The paper introduces HarmonyLM, a model both capable for text-to-sound and text-to-music generation tasks using discretized audio representations. It emphasizes model and data scalability and highlights achieving superior quality.
优点
- Paper Organization: The authors have well-structured the paper into subsections, enhancing readability and enabling readers to easily locate to desired section.
- Comparison with Previous Works: The authors conducted a comparison with various previous methods on both text-to-sound and text-to-music tasks, providing a context for understanding the performance of proposed approach.
缺点
- Lack of Novelty and Details
- The proposed method lacks novelty. It closely resembles the existing MusicGen [1] system with only minimal differences. The only difference from [1] is that they are using their own version of audio codec model and the training dataset.

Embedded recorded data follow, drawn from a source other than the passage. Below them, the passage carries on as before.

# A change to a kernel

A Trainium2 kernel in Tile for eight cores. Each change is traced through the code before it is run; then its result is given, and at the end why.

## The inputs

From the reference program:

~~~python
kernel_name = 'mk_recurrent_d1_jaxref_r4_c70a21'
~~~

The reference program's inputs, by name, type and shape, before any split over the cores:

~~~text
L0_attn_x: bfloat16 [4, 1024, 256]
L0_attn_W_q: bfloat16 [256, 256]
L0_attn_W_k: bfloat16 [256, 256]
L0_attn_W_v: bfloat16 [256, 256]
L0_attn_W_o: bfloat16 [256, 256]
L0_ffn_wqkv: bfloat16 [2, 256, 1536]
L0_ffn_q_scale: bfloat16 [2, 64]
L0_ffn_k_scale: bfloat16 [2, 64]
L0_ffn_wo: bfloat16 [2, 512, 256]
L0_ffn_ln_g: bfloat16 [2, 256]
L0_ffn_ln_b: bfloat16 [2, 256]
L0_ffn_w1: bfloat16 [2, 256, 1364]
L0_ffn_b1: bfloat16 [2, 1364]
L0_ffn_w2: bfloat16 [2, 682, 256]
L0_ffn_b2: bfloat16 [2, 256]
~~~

- The paper introduces their own version of audio codec model, but it lacks essential information for reproducibility, and there's no comparison with previous approaches like SoundStream or Encodec. Therefore, it's unclear if this module adds significant value to the proposed system, and confuses which module part actually contributes to the proposed system’s performance.
- Evaluation Methodology
- Most critically, the paper's subjective evaluation methodology raises concerns. The MOS values for baseline systems are exactly the same as [2] and [1] for text-to-audio and text-to-music, respectively. This indicate the authors would have likely conducted the listening test just with their own samples; making the proposed approach’s result hard to justify.
- Besides the inappropriate method of the subjective evaluation, it’s hard to know the contribution of this paper is whether on the training dataset or the system. There are open source models of the baseline systems that could be trained with the same training data, yet, the authors likely did not train those systems with their training dataset for a fair comparison.
- Missing Information
- The paper references detailed information in the Appendix section, but the provided information are not sufficient for reproducing the proposed work..
- The provided link for audio samples was not available at the time of review, limiting the subjective analysis and lacking the confidence for the reviewer.
minor feedback
- typo: @Contributions at the end of the Introduction: “We investigate the model and data scalability
if→of large language models for both sound and music generation.”
[1] Copet, Jade, et al. "Simple and Controllable Music Generation." Advances in Neural Information Processing Systems (NeurIPS 2023).
[2] Huang, Jiawei, et al. "Make-An-Audio 2: Temporal-Enhanced Text-to-Audio Generation." arXiv preprint arXiv:2305.18474 (2023).
问题
- Will the audio samples be publicly available, ensuring accessibility for future evaluations and comparisons?
- Will the authors provide implementation code for reproducibility?